Defendants do not dispute that they maintain a policy which affects all members of the proposed class in a similar manner; all female students chances of receiving scholarships are decreased under the SAT-only scholarship regime. The remedy sought is injunctive relief which affects the ability of all female applicants to receive state scholarships. Thus, a Rule 23(b)(2) class action is appropriate.

III. CONCLUSION

The Court finds that the proposed class meets all four requirements of Rule 23(a), and stands firmly within the scope of Rule 23(b)(2). Accordingly, plaintiffs’ motion for class certification is granted. The parties shall appear before the Court at a status conference on July 28 at 10:30 am.

SO ORDERED.

. Why this is so—the subject of much policy debate—is not at issue in this action. This case concerns itself not over whether the test unfairly discriminates against women, but whether New York’s use of SAT scores as the sole criterion for rewarding high school performance is unfairly discriminatory against women.

. These questions are:

1. Do defendants classify applicants for the scholarships solely on the basis of their SAT scores?
2. Does such classification result in female applicants receiving a disproportionately lesser number of scholarships?
3. Is such classification irrational and a violation of plaintiffs’ and other class members’ equal protection rights?
4. Does use of the SAT alone violate Title IX's proscriptions against discriminating on the basis of gender?
5. Does defendants’ use of the SAT to award the scholarships violate the regulations enacted pursuant to Title IX?

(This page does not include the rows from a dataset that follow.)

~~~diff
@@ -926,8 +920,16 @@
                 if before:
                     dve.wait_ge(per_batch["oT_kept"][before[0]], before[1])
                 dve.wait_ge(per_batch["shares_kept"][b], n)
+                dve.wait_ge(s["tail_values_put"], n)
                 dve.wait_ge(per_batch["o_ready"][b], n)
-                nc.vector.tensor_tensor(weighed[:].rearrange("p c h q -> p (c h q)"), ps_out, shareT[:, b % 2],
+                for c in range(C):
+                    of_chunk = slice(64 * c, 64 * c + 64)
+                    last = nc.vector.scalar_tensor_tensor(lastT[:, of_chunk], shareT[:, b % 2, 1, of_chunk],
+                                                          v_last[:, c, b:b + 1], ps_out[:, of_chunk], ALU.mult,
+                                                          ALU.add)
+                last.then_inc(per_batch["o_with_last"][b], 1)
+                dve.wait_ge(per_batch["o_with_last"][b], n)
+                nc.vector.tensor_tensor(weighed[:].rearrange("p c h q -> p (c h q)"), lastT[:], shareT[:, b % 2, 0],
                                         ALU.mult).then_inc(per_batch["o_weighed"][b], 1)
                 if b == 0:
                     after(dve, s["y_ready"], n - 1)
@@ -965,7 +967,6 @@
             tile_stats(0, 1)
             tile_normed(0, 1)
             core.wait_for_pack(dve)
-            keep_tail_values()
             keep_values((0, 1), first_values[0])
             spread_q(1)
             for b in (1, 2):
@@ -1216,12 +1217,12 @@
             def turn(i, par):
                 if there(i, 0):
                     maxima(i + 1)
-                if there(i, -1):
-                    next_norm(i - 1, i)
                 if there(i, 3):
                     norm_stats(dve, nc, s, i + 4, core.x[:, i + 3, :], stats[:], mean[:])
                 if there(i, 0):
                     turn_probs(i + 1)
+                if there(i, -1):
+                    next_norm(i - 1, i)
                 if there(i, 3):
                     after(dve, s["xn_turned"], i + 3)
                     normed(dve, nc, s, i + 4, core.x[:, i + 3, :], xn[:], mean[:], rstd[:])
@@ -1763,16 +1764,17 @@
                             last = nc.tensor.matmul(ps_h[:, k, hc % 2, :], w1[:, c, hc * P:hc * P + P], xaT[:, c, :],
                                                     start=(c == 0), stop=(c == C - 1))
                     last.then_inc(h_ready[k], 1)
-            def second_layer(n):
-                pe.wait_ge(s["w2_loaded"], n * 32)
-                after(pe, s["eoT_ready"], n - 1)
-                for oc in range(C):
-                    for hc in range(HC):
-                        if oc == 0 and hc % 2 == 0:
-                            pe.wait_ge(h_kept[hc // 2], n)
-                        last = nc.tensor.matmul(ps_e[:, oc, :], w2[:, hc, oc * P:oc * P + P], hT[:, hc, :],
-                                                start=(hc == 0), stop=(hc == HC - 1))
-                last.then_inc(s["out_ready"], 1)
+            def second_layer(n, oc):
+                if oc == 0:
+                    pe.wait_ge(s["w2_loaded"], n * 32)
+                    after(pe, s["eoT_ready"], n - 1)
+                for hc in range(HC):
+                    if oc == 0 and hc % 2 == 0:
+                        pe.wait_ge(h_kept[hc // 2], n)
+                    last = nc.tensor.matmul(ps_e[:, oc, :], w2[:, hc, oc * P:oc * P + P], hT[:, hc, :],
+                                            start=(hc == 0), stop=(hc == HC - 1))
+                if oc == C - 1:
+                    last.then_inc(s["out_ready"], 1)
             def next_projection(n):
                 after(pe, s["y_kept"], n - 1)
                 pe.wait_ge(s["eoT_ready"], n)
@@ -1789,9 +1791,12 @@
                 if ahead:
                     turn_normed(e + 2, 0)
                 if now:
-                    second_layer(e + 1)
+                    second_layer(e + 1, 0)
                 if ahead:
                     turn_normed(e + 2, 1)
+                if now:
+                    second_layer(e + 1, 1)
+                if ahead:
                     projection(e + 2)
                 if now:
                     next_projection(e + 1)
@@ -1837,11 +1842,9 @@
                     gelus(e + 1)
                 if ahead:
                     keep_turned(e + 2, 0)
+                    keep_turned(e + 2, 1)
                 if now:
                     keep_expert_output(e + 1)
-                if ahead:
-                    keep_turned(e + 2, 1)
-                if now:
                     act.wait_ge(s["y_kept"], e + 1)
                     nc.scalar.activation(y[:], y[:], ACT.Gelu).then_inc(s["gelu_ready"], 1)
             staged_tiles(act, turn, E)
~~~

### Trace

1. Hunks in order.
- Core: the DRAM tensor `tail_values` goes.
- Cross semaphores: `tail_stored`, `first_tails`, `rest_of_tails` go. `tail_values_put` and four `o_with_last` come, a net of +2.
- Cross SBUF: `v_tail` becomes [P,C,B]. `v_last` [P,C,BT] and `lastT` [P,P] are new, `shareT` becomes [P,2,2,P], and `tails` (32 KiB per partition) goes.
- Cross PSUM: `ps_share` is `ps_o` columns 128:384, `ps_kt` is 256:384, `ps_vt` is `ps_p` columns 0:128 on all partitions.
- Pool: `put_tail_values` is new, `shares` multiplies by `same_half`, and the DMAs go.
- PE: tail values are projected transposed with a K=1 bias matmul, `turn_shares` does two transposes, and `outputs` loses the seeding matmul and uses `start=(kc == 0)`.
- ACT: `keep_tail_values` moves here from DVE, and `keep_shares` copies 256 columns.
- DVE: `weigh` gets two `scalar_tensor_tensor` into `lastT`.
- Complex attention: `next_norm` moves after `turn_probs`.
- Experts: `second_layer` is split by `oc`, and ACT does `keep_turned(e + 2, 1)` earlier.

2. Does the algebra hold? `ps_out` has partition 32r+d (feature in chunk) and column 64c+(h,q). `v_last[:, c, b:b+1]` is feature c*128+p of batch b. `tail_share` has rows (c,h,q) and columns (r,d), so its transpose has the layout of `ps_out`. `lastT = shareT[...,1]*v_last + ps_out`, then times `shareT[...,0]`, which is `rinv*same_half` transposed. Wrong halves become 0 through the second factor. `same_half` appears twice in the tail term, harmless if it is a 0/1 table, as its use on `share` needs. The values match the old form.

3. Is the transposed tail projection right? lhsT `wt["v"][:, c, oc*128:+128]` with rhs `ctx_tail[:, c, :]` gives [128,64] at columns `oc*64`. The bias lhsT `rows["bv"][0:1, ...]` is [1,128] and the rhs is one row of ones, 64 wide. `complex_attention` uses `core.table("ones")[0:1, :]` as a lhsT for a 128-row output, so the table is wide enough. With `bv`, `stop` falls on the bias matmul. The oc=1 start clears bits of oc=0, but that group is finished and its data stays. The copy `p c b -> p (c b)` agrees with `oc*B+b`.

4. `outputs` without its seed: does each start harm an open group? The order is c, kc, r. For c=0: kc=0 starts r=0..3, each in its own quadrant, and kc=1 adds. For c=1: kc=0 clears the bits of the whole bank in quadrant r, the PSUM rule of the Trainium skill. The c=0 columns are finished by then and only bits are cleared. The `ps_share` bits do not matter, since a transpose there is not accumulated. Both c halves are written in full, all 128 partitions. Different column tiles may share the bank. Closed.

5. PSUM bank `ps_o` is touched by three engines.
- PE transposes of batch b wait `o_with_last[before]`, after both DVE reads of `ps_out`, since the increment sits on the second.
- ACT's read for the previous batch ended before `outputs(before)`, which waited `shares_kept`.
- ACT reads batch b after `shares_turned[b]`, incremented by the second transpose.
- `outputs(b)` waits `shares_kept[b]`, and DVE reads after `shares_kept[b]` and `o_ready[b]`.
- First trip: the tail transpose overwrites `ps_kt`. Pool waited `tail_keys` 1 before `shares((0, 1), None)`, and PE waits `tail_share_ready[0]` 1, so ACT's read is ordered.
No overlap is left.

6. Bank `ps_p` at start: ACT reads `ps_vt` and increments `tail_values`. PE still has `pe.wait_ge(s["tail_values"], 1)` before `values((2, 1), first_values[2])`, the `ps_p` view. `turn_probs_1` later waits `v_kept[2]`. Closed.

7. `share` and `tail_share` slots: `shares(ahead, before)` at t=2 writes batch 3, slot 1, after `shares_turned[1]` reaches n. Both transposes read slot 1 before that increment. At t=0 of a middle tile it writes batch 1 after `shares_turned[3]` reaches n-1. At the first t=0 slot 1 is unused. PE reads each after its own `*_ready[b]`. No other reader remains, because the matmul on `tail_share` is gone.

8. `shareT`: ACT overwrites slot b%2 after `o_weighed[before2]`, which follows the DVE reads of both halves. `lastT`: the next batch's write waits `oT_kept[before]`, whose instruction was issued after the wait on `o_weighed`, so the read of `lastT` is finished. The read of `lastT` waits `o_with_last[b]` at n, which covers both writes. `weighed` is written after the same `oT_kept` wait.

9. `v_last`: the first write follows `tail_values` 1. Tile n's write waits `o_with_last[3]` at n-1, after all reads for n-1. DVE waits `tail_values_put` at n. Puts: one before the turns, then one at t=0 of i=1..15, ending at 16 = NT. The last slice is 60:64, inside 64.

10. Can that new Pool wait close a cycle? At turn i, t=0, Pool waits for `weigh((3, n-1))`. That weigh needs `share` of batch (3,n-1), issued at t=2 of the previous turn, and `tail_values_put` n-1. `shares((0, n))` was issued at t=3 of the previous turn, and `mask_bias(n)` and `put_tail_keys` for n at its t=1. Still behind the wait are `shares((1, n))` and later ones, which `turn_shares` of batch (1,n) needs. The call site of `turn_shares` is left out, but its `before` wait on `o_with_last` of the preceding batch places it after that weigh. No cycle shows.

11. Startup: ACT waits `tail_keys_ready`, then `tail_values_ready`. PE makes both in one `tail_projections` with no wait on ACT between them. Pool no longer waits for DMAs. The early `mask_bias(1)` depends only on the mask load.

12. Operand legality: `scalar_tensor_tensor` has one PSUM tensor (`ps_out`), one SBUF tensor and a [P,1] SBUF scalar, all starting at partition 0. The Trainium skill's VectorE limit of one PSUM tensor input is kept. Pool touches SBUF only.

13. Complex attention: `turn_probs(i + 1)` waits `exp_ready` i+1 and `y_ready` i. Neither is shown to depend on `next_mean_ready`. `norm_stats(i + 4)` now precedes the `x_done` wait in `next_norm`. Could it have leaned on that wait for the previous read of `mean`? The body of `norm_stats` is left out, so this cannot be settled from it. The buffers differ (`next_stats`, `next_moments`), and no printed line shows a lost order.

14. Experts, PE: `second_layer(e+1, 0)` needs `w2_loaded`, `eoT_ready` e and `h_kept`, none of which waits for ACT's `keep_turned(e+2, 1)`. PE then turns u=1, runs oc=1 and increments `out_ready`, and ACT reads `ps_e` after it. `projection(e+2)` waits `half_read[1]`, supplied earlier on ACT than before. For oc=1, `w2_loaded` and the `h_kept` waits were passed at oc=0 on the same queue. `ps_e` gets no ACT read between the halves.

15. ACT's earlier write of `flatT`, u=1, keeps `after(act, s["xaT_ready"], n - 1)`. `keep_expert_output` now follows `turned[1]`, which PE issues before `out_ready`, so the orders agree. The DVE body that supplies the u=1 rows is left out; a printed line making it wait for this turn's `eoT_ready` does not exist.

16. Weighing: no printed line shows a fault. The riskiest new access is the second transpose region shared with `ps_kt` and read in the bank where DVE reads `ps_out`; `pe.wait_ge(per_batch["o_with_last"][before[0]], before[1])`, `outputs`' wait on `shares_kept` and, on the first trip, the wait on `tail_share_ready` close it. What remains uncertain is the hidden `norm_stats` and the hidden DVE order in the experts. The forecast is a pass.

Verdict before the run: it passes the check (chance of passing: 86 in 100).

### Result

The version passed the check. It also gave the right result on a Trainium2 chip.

. In their opposition papers, defendants restate this general argument several times, in an attempt to delineate several distinct points. Since defendants' claims rest upon the same premise and cannot be distinguished in any principled manner, the Court will not address each argument individually.

. The cases cited by defendants which refused to certify a class are clearly inapposite since in those cases, unlike the present, class member’s interests were truly in conflict. For example, in In re Gulf Oil/Cities Service Tender Offer Litigation, 112 F.R.D. 383, 388 (S.D.N.Y.1986), some class members were currently employed by the defendants and, thus, their interests were "potentially adverse” to other members of the proposed class. Similarly, in TBK Partners v. Chomeau, 104 F.R.D. 127 (E.D.Mo.1985), plaintiff was subject to certain claims and defenses which other class members were not.

. The Court notes that not one putative class member has come forward to object to either class certification or the relief sought.